[Exercise prompt]
Your answer should be one number: how many lines of the records hold the string "data".
◇ ◇ ◇ ◇ ◇ ◇ ◇
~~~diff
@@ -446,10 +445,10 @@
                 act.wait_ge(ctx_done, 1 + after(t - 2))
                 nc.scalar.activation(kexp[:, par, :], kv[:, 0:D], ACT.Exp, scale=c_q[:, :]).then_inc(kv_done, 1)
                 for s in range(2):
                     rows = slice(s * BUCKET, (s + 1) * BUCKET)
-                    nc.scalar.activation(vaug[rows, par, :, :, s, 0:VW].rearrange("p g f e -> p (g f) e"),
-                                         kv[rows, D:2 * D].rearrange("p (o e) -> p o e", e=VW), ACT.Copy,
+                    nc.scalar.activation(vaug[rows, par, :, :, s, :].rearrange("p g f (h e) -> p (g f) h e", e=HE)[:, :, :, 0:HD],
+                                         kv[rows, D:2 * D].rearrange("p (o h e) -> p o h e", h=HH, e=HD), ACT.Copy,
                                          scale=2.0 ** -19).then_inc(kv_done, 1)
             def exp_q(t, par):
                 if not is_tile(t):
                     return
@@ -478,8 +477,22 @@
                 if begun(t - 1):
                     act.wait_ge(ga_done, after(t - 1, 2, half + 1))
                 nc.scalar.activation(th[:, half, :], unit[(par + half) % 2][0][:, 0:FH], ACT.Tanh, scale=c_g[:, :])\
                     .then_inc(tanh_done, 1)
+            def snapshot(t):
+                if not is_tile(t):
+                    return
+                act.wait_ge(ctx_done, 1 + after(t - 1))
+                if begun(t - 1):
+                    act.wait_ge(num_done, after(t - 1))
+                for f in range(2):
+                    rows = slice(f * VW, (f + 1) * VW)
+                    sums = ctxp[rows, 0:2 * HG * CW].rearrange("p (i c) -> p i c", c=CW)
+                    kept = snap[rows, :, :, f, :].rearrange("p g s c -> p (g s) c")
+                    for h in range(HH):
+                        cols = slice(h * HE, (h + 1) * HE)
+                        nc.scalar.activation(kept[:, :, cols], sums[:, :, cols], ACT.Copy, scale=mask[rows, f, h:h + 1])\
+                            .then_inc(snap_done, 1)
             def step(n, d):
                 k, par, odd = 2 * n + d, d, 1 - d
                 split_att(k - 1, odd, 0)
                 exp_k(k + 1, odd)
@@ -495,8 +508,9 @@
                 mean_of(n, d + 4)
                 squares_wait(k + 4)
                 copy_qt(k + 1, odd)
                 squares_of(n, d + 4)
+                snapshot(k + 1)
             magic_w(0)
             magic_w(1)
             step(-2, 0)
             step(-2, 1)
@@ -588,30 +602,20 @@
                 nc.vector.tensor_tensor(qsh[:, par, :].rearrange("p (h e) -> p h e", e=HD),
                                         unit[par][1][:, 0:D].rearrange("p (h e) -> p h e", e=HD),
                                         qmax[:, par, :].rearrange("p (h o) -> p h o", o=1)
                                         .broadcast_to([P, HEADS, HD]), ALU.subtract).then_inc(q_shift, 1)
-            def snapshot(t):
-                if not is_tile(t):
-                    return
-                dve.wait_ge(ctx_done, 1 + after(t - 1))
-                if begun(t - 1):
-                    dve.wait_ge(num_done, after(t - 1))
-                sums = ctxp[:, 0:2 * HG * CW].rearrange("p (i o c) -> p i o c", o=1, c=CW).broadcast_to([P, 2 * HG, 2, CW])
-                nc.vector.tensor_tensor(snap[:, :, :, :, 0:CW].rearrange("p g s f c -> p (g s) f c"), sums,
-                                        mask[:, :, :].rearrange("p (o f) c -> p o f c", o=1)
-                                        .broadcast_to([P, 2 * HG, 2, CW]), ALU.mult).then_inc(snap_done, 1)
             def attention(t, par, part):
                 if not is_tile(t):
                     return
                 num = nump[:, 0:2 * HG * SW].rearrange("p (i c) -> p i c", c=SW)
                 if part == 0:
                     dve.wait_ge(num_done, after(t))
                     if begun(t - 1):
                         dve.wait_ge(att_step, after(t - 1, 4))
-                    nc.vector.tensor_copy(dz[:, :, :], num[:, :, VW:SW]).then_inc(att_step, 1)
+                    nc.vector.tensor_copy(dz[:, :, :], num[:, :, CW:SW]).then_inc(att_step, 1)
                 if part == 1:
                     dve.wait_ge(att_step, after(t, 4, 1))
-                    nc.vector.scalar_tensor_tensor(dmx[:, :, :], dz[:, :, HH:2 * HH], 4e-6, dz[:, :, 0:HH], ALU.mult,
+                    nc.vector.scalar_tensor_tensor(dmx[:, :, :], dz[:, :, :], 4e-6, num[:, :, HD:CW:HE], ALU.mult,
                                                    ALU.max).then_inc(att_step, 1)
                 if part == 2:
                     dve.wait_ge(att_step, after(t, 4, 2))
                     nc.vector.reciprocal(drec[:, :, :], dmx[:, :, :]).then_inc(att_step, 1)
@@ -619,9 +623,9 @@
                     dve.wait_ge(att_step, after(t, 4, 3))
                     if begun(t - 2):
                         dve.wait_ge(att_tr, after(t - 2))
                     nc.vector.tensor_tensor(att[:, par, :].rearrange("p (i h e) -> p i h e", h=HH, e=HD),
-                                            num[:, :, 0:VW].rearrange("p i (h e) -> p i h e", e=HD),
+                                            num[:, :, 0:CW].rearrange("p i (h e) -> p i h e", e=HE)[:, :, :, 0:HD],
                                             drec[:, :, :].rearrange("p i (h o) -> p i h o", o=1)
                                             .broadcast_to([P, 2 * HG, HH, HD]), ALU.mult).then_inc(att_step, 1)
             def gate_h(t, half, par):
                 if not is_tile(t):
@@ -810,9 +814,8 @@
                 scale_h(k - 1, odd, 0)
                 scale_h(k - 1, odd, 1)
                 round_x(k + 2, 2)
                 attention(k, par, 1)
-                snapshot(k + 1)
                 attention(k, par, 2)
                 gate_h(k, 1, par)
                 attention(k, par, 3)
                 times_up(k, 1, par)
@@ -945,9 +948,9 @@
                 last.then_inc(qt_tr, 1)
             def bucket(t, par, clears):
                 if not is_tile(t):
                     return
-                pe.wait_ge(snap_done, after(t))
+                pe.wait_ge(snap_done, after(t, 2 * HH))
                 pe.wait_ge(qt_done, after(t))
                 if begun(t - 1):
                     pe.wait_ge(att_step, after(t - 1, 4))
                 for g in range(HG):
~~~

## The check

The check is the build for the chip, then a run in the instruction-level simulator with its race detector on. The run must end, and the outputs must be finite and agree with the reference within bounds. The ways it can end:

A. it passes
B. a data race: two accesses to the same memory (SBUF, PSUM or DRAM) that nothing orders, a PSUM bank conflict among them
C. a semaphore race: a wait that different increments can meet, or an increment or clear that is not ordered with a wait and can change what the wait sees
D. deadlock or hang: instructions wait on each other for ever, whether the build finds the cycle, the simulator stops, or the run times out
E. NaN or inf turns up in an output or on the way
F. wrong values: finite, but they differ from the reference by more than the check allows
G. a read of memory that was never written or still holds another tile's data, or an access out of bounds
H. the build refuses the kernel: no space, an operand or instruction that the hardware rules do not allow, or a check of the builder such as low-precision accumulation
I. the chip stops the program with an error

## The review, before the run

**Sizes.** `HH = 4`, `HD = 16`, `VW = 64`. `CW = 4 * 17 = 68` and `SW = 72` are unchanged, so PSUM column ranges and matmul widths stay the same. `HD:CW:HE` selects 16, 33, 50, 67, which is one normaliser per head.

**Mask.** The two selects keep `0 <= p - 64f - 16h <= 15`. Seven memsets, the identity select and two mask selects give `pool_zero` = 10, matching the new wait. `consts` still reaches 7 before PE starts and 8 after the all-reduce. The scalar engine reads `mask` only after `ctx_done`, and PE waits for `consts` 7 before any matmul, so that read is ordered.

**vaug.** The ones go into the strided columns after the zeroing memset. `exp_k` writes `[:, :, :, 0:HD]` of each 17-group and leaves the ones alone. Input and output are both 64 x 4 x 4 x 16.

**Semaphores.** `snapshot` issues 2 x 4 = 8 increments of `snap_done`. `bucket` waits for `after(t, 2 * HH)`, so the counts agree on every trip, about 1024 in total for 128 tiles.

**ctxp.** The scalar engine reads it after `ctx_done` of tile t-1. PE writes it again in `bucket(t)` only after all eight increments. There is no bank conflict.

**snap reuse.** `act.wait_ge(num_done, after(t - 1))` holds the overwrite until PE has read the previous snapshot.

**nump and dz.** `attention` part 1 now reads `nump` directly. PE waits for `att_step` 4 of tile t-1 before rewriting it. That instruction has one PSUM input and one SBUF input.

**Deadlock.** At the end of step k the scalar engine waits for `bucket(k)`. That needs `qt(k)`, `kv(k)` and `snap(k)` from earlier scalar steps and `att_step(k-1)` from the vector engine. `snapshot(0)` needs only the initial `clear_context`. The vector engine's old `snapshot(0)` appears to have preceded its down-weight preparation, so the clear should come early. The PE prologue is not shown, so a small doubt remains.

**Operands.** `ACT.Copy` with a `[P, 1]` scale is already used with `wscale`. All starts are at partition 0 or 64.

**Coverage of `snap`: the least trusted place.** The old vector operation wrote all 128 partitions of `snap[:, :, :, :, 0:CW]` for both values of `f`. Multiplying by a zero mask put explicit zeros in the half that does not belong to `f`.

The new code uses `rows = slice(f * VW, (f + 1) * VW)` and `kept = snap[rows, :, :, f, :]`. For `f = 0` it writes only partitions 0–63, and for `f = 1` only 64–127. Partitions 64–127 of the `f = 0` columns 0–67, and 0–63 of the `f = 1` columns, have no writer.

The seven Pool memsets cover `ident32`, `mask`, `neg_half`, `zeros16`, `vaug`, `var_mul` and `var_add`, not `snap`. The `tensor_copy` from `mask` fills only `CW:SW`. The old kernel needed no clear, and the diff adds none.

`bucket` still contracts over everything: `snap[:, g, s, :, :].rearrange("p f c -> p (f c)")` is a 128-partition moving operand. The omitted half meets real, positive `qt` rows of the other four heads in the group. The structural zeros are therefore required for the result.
◇ ◇ ◇ ◇ ◇ ◇ ◇
[Result of this task]
2